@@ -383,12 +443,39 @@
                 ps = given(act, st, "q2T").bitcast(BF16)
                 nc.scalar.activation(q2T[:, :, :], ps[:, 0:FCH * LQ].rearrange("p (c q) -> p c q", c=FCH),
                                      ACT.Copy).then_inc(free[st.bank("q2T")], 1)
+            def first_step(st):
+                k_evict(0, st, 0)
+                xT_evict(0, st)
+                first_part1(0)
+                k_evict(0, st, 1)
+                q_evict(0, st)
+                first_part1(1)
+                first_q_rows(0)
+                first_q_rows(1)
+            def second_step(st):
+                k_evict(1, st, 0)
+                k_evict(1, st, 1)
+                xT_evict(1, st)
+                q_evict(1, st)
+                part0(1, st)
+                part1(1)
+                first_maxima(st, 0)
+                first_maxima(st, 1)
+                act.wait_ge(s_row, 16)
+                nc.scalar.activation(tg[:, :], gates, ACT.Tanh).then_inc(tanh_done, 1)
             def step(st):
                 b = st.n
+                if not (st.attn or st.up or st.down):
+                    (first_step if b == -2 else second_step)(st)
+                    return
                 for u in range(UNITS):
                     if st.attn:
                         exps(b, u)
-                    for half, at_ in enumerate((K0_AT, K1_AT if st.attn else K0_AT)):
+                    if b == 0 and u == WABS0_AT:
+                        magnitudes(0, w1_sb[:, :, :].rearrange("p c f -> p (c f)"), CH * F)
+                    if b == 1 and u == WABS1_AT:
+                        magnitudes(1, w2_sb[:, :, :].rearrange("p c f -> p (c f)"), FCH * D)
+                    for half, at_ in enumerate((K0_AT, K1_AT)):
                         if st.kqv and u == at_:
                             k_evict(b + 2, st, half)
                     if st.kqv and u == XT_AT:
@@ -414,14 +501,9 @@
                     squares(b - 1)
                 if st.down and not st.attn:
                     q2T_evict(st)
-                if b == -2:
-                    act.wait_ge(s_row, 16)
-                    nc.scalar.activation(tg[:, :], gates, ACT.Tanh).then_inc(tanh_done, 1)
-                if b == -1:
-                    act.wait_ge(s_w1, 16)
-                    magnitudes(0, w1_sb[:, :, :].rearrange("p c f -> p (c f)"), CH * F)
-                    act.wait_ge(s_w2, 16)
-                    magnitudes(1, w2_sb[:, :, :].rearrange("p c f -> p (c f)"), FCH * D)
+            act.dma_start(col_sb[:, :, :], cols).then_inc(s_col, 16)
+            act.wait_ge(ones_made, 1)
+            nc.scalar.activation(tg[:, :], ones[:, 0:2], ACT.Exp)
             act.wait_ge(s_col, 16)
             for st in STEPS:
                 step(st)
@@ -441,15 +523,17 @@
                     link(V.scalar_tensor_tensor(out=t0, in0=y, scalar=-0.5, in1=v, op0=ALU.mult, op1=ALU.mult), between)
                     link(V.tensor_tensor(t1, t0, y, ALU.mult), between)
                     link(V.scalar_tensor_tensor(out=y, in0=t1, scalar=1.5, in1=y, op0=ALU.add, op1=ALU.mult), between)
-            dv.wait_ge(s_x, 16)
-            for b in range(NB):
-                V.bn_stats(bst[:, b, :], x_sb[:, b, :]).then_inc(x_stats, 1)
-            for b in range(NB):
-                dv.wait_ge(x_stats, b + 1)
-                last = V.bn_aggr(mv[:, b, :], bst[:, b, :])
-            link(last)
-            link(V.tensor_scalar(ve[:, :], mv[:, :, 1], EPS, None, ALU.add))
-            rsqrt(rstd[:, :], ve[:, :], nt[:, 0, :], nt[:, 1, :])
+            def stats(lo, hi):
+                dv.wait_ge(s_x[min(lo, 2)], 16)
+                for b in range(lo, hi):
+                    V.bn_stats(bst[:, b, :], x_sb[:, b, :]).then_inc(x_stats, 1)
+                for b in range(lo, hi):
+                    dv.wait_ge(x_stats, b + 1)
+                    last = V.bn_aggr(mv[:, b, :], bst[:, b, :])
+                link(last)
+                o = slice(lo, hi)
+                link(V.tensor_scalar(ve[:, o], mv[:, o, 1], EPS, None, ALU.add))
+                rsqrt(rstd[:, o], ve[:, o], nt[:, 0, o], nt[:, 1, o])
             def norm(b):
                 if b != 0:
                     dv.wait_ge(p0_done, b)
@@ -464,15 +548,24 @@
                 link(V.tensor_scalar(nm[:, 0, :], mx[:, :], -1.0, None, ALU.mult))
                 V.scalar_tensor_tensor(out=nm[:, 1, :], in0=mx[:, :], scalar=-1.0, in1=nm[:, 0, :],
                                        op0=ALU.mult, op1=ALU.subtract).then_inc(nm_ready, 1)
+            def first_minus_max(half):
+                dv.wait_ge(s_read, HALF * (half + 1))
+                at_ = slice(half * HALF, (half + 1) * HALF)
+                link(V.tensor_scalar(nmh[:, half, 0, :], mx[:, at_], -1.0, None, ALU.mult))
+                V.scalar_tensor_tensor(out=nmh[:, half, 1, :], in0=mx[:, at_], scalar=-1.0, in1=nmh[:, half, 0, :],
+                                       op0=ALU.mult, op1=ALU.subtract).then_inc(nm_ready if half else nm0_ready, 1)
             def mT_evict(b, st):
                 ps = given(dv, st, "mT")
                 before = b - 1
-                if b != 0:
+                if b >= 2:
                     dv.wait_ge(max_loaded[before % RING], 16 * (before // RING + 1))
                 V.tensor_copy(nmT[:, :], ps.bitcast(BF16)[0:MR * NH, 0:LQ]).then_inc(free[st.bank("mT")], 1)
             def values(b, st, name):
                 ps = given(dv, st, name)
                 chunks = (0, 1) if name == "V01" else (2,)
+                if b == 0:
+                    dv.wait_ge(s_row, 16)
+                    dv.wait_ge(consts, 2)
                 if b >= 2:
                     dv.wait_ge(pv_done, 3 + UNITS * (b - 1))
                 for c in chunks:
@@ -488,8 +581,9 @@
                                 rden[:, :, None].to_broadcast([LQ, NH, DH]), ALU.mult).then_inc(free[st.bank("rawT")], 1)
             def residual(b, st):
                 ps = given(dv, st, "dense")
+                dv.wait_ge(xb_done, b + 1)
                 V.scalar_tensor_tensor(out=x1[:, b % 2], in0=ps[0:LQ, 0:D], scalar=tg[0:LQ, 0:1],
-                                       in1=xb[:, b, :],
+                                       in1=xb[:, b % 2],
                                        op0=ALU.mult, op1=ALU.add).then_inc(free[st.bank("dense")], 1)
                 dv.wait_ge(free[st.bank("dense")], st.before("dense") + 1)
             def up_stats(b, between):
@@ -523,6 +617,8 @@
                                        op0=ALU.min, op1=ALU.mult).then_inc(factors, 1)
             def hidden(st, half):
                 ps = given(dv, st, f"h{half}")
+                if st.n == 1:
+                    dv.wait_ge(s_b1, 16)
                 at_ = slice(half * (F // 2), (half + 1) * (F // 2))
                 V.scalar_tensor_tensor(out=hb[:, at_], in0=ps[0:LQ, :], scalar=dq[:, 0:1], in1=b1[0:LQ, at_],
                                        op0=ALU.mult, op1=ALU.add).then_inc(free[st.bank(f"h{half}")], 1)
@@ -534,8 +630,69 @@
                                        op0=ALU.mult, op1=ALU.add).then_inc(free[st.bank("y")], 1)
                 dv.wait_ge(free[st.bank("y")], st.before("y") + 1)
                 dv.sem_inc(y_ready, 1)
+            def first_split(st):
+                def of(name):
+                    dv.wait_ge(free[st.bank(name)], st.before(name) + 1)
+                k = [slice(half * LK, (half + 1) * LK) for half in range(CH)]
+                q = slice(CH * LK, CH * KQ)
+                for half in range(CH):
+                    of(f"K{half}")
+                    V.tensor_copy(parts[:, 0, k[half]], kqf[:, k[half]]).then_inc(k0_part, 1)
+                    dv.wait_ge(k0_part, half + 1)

-- -- --

**How to complete this task**.
In your answer, repeat each of the records exactly.

**Answer for the task**.
@@ -383,12 +443,39 @@
                 ps = given(act, st, "q2T").bitcast(BF16)
                 nc.scalar.activation(q2T[:, :, :], ps[:, 0:FCH * LQ].rearrange("p (c q) -> p c q", c=FCH),
                                      ACT.Copy).then_inc(free[st.bank("q2T")], 1)
+            def first_step(st):
+                k_evict(0, st, 0)
+                xT_evict(0, st)
+                first_part1(0)
+                k_evict(0, st, 1)
+                q_evict(0, st)
+                first_part1(1)
+                first_q_rows(0)
+                first_q_rows(1)
+            def second_step(st):
+                k_evict(1, st, 0)
+                k_evict(1, st, 1)
+                xT_evict(1, st)
+                q_evict(1, st)
+                part0(1, st)
+                part1(1)
+                first_maxima(st, 0)
+                first_maxima(st, 1)
+                act.wait_ge(s_row, 16)
+                nc.scalar.activation(tg[:, :], gates, ACT.Tanh).then_inc(tanh_done, 1)
             def step(st):
                 b = st.n
+                if not (st.attn or st.up or st.down):
+                    (first_step if b == -2 else second_step)(st)
+                    return
                 for u in range(UNITS):
                     if st.attn:
                         exps(b, u)
-                    for half, at_ in enumerate((K0_AT, K1_AT if st.attn else K0_AT)):
+                    if b == 0 and u == WABS0_AT:
+                        magnitudes(0, w1_sb[:, :, :].rearrange("p c f -> p (c f)"), CH * F)
+                    if b == 1 and u == WABS1_AT:
+                        magnitudes(1, w2_sb[:, :, :].rearrange("p c f -> p (c f)"), FCH * D)
+                    for half, at_ in enumerate((K0_AT, K1_AT)):
                         if st.kqv and u == at_:
                             k_evict(b + 2, st, half)
                     if st.kqv and u == XT_AT:
@@ -414,14 +501,9 @@
                     squares(b - 1)
                 if st.down and not st.attn:
                     q2T_evict(st)
-                if b == -2:
-                    act.wait_ge(s_row, 16)
-                    nc.scalar.activation(tg[:, :], gates, ACT.Tanh).then_inc(tanh_done, 1)
-                if b == -1:
-                    act.wait_ge(s_w1, 16)
-                    magnitudes(0, w1_sb[:, :, :].rearrange("p c f -> p (c f)"), CH * F)
-                    act.wait_ge(s_w2, 16)
-                    magnitudes(1, w2_sb[:, :, :].rearrange("p c f -> p (c f)"), FCH * D)
+            act.dma_start(col_sb[:, :, :], cols).then_inc(s_col, 16)
+            act.wait_ge(ones_made, 1)
+            nc.scalar.activation(tg[:, :], ones[:, 0:2], ACT.Exp)
             act.wait_ge(s_col, 16)
             for st in STEPS:
                 step(st)
@@ -441,15 +523,17 @@
                     link(V.scalar_tensor_tensor(out=t0, in0=y, scalar=-0.5, in1=v, op0=ALU.mult, op1=ALU.mult), between)
                     link(V.tensor_tensor(t1, t0, y, ALU.mult), between)
                     link(V.scalar_tensor_tensor(out=y, in0=t1, scalar=1.5, in1=y, op0=ALU.add, op1=ALU.mult), between)
-            dv.wait_ge(s_x, 16)
-            for b in range(NB):
-                V.bn_stats(bst[:, b, :], x_sb[:, b, :]).then_inc(x_stats, 1)
-            for b in range(NB):
-                dv.wait_ge(x_stats, b + 1)
-                last = V.bn_aggr(mv[:, b, :], bst[:, b, :])
-            link(last)
-            link(V.tensor_scalar(ve[:, :], mv[:, :, 1], EPS, None, ALU.add))
-            rsqrt(rstd[:, :], ve[:, :], nt[:, 0, :], nt[:, 1, :])
+            def stats(lo, hi):
+                dv.wait_ge(s_x[min(lo, 2)], 16)
+                for b in range(lo, hi):
+                    V.bn_stats(bst[:, b, :], x_sb[:, b, :]).then_inc(x_stats, 1)
+                for b in range(lo, hi):
+                    dv.wait_ge(x_stats, b + 1)
+                    last = V.bn_aggr(mv[:, b, :], bst[:, b, :])
+                link(last)
+                o = slice(lo, hi)
+                link(V.tensor_scalar(ve[:, o], mv[:, o, 1], EPS, None, ALU.add))
+                rsqrt(rstd[:, o], ve[:, o], nt[:, 0, o], nt[:, 1, o])
             def norm(b):
                 if b != 0:
                     dv.wait_ge(p0_done, b)
@@ -464,15 +548,24 @@
                 link(V.tensor_scalar(nm[:, 0, :], mx[:, :], -1.0, None, ALU.mult))
                 V.scalar_tensor_tensor(out=nm[:, 1, :], in0=mx[:, :], scalar=-1.0, in1=nm[:, 0, :],
                                        op0=ALU.mult, op1=ALU.subtract).then_inc(nm_ready, 1)
+            def first_minus_max(half):
+                dv.wait_ge(s_read, HALF * (half + 1))
+                at_ = slice(half * HALF, (half + 1) * HALF)
+                link(V.tensor_scalar(nmh[:, half, 0, :], mx[:, at_], -1.0, None, ALU.mult))
+                V.scalar_tensor_tensor(out=nmh[:, half, 1, :], in0=mx[:, at_], scalar=-1.0, in1=nmh[:, half, 0, :],
+                                       op0=ALU.mult, op1=ALU.subtract).then_inc(nm_ready if half else nm0_ready, 1)
             def mT_evict(b, st):
                 ps = given(dv, st, "mT")
                 before = b - 1
-                if b != 0:
+                if b >= 2:
                     dv.wait_ge(max_loaded[before % RING], 16 * (before // RING + 1))
                 V.tensor_copy(nmT[:, :], ps.bitcast(BF16)[0:MR * NH, 0:LQ]).then_inc(free[st.bank("mT")], 1)
             def values(b, st, name):
                 ps = given(dv, st, name)
                 chunks = (0, 1) if name == "V01" else (2,)
+                if b == 0:
+                    dv.wait_ge(s_row, 16)
+                    dv.wait_ge(consts, 2)
                 if b >= 2:
                     dv.wait_ge(pv_done, 3 + UNITS * (b - 1))
                 for c in chunks:
@@ -488,8 +581,9 @@
                                 rden[:, :, None].to_broadcast([LQ, NH, DH]), ALU.mult).then_inc(free[st.bank("rawT")], 1)
             def residual(b, st):
                 ps = given(dv, st, "dense")
+                dv.wait_ge(xb_done, b + 1)
                 V.scalar_tensor_tensor(out=x1[:, b % 2], in0=ps[0:LQ, 0:D], scalar=tg[0:LQ, 0:1],
-                                       in1=xb[:, b, :],
+                                       in1=xb[:, b % 2],
                                        op0=ALU.mult, op1=ALU.add).then_inc(free[st.bank("dense")], 1)
                 dv.wait_ge(free[st.bank("dense")], st.before("dense") + 1)
             def up_stats(b, between):
@@ -523,6 +617,8 @@
                                        op0=ALU.min, op1=ALU.mult).then_inc(factors, 1)
             def hidden(st, half):
                 ps = given(dv, st, f"h{half}")
+                if st.n == 1:
+                    dv.wait_ge(s_b1, 16)
                 at_ = slice(half * (F // 2), (half + 1) * (F // 2))
                 V.scalar_tensor_tensor(out=hb[:, at_], in0=ps[0:LQ, :], scalar=dq[:, 0:1], in1=b1[0:LQ, at_],
                                        op0=ALU.mult, op1=ALU.add).then_inc(free[st.bank(f"h{half}")], 1)
@@ -534,8 +630,69 @@
                                        op0=ALU.mult, op1=ALU.add).then_inc(free[st.bank("y")], 1)
                 dv.wait_ge(free[st.bank("y")], st.before("y") + 1)
                 dv.sem_inc(y_ready, 1)
+            def first_split(st):
+                def of(name):
+                    dv.wait_ge(free[st.bank(name)], st.before(name) + 1)
+                k = [slice(half * LK, (half + 1) * LK) for half in range(CH)]
+                q = slice(CH * LK, CH * KQ)
+                for half in range(CH):
+                    of(f"K{half}")
+                    V.tensor_copy(parts[:, 0, k[half]], kqf[:, k[half]]).then_inc(k0_part, 1)
+                    dv.wait_ge(k0_part, half + 1)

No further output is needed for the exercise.